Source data
········

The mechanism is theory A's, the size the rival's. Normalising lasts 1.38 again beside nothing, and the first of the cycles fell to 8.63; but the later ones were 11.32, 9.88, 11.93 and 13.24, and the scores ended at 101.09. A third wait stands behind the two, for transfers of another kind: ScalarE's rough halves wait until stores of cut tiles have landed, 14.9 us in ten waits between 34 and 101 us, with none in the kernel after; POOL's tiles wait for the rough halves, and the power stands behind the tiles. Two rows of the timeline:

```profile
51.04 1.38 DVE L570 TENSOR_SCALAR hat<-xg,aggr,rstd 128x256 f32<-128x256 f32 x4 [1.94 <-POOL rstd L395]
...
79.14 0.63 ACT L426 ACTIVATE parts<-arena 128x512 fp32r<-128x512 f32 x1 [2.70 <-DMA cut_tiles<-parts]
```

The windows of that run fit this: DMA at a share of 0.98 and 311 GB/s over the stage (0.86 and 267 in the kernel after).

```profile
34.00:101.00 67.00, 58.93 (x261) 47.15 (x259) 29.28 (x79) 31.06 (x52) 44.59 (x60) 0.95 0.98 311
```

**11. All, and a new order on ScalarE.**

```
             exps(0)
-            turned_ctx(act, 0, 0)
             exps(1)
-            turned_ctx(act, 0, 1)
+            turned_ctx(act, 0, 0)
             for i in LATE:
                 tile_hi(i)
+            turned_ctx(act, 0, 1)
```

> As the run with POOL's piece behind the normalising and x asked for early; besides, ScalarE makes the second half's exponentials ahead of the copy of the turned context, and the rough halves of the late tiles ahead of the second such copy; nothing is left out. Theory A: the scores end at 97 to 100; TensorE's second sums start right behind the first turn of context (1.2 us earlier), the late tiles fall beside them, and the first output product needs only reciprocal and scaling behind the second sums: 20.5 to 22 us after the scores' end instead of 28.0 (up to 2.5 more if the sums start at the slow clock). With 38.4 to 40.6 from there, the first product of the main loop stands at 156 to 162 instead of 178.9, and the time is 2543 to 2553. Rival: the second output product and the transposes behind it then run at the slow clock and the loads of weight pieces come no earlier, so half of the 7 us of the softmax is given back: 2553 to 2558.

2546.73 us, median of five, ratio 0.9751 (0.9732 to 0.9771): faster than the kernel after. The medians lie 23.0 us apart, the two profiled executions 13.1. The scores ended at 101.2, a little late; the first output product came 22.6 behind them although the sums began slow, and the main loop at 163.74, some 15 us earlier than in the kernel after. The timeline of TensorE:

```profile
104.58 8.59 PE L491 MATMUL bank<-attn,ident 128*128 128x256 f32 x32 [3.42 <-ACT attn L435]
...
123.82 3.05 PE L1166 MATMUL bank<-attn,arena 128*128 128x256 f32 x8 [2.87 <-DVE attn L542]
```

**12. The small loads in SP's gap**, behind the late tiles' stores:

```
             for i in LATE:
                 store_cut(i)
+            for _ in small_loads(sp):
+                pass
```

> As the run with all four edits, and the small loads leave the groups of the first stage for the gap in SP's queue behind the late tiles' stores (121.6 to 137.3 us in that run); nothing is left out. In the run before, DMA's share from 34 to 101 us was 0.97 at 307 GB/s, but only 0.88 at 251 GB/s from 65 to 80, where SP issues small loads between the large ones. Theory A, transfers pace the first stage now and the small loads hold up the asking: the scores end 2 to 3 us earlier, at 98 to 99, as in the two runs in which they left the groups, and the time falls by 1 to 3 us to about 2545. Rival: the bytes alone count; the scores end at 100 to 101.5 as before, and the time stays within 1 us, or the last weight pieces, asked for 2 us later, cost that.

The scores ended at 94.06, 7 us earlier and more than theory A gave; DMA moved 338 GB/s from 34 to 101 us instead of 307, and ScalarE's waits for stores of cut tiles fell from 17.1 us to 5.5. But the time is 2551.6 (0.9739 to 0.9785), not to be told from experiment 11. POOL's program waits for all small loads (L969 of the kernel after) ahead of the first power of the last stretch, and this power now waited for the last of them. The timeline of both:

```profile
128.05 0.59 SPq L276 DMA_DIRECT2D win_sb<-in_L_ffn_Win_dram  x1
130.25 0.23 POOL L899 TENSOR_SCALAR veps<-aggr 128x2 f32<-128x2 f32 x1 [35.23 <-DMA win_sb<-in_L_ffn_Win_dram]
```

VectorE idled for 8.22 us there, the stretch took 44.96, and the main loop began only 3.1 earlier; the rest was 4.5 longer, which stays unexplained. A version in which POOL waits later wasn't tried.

········

*PROMPT*: An exact repeat of the lines from the one containing "The scores ended at 94.06, 7" through the final line of the entries is the whole answer.

*TASK RESULT*:
The scores ended at 94.06, 7 us earlier and more than theory A gave; DMA moved 338 GB/s from 34 to 101 us instead of 307, and ScalarE's waits for stores of cut tiles fell from 17.1 us to 5.5. But the time is 2551.6 (0.9739 to 0.9785), not to be told from experiment 11. POOL's program waits for all small loads (L969 of the kernel after) ahead of the first power of the last stretch, and this power now waited for the last of them. The timeline of both:

```profile
128.05 0.59 SPq L276 DMA_DIRECT2D win_sb<-in_L_ffn_Win_dram  x1
130.25 0.23 POOL L899 TENSOR_SCALAR veps<-aggr 128x2 f32<-128x2 f32 x1 [35.23 <-DMA win_sb<-in_L_ffn_Win_dram]
```

VectorE idled for 8.22 us there, the stretch took 44.96, and the main loop began only 3.1 earlier; the rest was 4.5 longer, which stays unexplained. A version in which POOL waits later wasn't tried.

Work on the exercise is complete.